“The Smell of the Wind”, a few days in Iran
The Smell of the Wind **
by Hadi Mohagegh
Iranian film, 1h30
Beauty can spring from slowness, The smell of the wind offers the master lesson. In a rural and verdant plain of a peaceful Iran, a man takes care of his son, a mute boy incapable of the slightest movement. With tenderness, he repeats day after day the care in their isolated little house.
Suffering from a malformation of the legs, the father has difficulty moving, which does not prevent him from ensuring their daily life by scraping stones and picking plants that he transforms into medication for the inhabitants of the region. When their transformer breaks down, depriving him and his son of electricity, he goes to a hamlet to call the service in charge of these repairs.

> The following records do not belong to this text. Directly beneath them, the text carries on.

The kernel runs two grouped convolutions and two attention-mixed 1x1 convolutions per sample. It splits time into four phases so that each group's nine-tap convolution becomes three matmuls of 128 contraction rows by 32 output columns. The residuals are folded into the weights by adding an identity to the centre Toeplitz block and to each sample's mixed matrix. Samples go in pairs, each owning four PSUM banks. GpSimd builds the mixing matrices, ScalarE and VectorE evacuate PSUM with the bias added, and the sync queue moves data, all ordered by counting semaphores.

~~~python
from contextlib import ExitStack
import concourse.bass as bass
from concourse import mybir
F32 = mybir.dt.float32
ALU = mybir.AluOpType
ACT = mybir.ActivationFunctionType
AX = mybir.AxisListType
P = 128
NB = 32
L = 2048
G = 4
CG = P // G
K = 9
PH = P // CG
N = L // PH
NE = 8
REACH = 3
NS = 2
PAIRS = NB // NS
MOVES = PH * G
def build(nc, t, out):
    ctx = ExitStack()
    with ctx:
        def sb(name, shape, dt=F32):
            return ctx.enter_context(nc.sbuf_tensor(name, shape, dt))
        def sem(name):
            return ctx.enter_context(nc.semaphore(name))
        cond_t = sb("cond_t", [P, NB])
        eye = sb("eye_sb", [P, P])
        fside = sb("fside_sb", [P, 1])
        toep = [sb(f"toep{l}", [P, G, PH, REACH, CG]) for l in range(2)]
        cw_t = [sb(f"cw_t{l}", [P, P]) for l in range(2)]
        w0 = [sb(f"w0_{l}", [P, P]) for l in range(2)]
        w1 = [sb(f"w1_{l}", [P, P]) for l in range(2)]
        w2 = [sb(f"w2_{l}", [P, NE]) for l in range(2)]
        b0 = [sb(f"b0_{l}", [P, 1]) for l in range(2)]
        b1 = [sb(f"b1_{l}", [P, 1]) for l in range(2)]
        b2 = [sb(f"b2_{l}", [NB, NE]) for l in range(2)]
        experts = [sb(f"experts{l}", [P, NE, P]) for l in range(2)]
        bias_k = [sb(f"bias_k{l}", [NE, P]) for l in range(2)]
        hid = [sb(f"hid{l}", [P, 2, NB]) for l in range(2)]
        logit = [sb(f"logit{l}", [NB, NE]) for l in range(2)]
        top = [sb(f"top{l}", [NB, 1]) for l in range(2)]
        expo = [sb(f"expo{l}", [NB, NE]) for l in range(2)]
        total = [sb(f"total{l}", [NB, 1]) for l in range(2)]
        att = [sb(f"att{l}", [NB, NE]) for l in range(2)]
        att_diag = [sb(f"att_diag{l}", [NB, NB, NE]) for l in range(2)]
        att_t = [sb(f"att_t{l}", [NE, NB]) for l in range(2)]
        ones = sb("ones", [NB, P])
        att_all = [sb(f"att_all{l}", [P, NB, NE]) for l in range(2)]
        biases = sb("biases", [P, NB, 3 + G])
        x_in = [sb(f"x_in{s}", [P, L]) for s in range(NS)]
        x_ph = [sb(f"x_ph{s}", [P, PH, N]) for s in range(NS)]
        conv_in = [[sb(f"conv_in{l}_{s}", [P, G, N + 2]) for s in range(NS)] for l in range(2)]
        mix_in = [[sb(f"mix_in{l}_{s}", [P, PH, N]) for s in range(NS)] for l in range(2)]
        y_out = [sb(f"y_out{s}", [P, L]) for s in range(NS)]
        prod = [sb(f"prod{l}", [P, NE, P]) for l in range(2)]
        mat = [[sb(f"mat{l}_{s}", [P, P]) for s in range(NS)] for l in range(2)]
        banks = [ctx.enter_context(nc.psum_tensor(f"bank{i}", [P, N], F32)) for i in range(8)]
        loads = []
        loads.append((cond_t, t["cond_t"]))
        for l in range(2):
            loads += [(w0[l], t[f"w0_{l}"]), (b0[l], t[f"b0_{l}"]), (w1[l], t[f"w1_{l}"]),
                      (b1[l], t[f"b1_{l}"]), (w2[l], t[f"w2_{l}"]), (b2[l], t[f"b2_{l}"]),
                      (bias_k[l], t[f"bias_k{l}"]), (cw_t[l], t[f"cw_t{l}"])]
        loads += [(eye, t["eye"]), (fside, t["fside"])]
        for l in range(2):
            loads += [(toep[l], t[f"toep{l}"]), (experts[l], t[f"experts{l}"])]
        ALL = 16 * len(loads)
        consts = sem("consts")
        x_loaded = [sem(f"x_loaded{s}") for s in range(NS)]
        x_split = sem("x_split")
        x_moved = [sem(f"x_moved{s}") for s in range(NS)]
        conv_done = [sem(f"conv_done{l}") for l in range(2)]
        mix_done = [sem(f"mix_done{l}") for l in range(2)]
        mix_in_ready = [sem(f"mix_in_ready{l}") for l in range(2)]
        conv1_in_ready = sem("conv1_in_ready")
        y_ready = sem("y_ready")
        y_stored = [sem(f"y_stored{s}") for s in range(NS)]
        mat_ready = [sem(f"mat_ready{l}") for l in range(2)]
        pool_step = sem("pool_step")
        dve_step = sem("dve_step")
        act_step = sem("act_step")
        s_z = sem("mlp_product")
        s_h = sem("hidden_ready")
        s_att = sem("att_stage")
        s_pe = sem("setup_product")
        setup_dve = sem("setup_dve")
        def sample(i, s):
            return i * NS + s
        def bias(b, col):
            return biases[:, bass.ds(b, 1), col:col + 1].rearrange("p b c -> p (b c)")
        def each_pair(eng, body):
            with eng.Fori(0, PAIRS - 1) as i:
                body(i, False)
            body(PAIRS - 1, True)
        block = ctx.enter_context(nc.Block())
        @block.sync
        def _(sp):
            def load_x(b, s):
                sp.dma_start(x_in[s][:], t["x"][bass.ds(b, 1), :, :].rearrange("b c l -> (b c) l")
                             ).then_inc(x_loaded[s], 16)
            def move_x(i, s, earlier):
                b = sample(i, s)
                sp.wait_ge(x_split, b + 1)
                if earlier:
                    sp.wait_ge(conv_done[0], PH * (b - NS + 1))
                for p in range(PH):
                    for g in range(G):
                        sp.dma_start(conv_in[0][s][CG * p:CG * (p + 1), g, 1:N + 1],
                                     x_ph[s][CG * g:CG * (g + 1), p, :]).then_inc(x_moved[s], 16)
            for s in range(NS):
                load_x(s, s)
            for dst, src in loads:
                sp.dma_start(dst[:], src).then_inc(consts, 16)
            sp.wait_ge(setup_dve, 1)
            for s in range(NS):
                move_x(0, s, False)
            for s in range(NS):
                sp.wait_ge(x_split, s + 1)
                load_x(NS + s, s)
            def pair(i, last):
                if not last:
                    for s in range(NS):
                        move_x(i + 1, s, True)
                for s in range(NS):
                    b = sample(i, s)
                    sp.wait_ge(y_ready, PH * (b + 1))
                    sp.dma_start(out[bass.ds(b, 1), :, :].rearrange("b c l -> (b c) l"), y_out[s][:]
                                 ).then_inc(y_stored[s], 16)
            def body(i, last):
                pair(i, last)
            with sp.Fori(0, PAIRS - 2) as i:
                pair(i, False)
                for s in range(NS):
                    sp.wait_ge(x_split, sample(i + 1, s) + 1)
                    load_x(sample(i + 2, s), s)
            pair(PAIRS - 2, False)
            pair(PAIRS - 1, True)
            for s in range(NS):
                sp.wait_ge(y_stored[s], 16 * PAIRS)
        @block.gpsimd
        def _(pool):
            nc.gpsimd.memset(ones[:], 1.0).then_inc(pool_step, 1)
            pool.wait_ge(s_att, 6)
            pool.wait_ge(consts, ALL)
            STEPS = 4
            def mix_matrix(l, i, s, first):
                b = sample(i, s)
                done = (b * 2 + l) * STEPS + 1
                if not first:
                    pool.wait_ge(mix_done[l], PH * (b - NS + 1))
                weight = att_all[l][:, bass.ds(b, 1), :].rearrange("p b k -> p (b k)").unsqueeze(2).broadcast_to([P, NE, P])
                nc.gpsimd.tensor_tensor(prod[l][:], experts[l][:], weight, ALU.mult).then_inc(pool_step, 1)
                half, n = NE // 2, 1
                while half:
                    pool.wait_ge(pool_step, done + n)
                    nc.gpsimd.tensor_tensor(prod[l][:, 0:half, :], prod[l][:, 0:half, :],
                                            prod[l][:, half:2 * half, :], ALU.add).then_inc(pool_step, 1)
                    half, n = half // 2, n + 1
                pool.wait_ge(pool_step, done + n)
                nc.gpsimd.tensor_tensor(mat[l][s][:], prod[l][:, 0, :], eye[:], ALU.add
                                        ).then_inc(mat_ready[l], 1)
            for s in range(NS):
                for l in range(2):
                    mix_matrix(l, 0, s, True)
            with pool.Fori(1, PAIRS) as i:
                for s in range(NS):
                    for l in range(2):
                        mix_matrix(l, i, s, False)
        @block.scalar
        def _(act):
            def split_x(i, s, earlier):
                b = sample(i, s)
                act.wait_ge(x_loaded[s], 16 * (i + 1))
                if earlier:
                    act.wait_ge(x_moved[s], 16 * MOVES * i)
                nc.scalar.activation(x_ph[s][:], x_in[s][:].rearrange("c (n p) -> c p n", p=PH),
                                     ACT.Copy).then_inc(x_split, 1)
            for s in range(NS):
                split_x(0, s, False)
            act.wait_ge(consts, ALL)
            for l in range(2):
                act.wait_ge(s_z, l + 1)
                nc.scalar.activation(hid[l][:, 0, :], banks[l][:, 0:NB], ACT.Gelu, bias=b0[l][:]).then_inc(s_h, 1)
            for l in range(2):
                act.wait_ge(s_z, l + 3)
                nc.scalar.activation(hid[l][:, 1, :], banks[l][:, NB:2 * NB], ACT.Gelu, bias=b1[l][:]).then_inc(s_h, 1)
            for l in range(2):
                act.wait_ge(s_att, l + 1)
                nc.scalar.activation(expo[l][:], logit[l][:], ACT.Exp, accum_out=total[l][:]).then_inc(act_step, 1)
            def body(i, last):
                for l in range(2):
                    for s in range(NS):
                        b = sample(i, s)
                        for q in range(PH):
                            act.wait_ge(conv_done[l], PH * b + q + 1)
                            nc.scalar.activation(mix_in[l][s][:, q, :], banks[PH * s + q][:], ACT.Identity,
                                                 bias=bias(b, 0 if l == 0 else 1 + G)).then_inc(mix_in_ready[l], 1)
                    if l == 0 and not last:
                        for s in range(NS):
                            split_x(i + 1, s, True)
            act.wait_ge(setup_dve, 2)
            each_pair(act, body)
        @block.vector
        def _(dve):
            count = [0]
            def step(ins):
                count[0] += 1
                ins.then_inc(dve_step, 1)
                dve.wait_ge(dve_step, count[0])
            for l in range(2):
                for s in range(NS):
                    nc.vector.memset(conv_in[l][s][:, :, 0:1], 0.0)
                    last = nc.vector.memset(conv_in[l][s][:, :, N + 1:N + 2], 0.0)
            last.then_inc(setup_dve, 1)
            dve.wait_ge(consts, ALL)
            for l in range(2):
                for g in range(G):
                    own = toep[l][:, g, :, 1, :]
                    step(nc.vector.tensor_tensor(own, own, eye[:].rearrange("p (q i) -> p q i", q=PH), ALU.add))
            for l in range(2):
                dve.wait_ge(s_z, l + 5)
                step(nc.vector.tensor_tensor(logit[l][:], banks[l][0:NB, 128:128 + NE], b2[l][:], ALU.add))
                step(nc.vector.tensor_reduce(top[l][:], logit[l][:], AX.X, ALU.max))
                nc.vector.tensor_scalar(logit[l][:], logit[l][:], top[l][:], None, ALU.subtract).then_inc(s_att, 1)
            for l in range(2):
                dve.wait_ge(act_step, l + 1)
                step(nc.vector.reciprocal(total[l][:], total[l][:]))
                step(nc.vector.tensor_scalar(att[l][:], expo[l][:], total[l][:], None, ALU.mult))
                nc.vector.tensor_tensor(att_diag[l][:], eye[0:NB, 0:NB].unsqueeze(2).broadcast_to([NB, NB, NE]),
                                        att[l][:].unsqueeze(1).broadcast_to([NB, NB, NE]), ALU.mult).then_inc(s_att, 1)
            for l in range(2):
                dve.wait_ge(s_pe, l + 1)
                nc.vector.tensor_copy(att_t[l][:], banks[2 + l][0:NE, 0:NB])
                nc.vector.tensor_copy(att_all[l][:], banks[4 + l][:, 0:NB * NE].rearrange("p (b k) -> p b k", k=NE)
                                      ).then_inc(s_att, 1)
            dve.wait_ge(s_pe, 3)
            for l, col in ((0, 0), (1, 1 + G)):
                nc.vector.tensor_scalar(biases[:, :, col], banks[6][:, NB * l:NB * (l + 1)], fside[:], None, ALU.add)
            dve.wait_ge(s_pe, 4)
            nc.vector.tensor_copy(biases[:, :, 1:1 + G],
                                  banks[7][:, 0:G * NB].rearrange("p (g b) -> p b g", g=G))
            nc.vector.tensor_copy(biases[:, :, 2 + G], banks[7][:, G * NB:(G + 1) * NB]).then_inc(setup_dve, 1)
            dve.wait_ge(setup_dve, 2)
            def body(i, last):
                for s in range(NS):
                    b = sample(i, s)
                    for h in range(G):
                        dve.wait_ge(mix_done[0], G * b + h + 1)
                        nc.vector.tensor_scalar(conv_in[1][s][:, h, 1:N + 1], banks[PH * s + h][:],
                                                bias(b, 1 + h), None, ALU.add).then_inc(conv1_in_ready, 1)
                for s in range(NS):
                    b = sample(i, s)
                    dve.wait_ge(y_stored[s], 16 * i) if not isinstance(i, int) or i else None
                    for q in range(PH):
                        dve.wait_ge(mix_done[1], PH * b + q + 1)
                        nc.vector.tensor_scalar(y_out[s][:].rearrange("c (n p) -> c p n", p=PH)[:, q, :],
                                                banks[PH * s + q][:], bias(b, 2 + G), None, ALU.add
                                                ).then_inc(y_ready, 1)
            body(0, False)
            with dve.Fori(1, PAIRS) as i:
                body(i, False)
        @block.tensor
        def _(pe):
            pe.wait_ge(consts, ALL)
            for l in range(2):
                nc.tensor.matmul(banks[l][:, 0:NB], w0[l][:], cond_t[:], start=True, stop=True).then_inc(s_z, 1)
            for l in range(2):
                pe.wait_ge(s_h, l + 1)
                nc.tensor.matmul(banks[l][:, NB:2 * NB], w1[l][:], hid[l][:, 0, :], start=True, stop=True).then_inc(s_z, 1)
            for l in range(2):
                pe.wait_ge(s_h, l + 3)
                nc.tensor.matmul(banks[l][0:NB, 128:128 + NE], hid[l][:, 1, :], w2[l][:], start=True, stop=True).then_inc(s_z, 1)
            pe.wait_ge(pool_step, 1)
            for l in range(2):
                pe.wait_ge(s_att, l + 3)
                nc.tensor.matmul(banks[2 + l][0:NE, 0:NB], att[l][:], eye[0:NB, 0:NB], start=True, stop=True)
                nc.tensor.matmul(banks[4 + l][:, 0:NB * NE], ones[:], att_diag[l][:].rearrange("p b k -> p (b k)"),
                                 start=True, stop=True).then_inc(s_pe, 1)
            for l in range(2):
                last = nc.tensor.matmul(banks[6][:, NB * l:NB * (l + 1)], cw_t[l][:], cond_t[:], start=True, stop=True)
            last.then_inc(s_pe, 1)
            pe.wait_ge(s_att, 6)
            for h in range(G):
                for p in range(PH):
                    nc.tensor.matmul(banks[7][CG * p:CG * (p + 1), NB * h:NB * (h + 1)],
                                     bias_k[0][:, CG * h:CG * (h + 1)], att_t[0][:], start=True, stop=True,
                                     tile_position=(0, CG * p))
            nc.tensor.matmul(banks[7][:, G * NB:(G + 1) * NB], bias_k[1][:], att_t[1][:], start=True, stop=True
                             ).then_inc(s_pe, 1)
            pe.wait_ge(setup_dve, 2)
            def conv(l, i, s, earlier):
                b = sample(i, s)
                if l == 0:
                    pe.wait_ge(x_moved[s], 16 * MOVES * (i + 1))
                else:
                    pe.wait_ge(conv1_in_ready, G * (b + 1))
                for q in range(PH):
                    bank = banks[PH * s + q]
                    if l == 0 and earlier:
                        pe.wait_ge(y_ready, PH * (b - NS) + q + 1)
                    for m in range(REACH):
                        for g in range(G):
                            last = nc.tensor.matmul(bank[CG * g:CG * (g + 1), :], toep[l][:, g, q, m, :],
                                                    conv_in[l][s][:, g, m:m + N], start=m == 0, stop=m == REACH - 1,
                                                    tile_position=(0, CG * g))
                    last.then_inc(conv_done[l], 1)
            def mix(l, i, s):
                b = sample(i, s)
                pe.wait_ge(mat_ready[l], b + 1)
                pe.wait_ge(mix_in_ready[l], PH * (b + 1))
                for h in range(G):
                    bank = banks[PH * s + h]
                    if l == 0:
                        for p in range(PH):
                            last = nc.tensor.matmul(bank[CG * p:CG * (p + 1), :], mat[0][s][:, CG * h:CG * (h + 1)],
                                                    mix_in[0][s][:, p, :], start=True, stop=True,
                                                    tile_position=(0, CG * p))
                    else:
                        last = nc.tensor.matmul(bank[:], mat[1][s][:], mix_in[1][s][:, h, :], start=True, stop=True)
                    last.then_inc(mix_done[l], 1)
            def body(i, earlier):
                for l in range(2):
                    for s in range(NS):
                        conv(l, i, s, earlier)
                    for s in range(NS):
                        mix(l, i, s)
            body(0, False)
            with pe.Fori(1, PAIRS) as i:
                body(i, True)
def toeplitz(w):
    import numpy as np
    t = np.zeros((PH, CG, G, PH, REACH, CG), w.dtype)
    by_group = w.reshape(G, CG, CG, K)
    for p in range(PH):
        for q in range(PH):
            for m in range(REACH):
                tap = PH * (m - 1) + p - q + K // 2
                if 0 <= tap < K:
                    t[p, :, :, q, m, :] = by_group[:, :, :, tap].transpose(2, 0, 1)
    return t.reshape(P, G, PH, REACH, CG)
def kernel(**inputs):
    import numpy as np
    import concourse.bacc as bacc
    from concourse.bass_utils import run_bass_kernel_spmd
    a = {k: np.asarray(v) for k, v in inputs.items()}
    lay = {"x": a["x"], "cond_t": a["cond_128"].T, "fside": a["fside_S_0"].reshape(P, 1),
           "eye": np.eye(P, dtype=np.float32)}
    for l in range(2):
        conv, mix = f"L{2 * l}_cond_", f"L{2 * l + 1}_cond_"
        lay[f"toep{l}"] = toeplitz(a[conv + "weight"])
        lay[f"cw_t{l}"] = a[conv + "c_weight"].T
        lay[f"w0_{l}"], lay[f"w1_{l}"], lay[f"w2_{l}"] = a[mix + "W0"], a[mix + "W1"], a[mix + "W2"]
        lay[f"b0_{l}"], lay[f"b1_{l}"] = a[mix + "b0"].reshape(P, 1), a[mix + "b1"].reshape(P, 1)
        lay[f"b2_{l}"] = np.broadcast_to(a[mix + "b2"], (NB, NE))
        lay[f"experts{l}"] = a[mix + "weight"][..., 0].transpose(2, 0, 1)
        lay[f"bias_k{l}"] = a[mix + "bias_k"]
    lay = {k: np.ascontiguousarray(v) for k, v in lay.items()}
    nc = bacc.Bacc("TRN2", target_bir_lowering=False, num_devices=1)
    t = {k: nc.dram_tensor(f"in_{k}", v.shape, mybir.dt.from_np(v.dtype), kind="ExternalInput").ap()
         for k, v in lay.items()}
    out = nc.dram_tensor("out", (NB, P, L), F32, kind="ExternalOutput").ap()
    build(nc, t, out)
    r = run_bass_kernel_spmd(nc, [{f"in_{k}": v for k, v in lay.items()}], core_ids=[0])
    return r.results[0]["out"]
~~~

Still shots of beautiful landscapes
With the irruption of a technician, played by the director Hadi Mohaghegh, begins another story, more mobile. He depicts this population, scattered across the plains and the mountains, in moving snippets of life: a man busy mending his wife’s sock, a blind man on his way to a romantic rendezvous, a village guardian of the access to the electrical installation, or even a little boy on the floor doing his school homework.
The imponderables multiply, delaying the repair of the transformer by the state employee, forcing him to make a thousand detours. On the stages of his career and the encounters that punctuate him, Hadi Mohaghegh poses his camera in long static shots. Their length allows you to probe their depth and delicate composition, to let yourself be captivated by the splendor of the landscapes magnified by photography and an acute sense of the frame.
An ode to kindness
The slowness of the narration and the rarity of the dialogues do not make The smell of the wind a film accessible to all. The songs of a woman and birds, the sounds of animals and the wind make up the essence of a soundtrack without affectation. But the quest for a casing turns into a poetic epic.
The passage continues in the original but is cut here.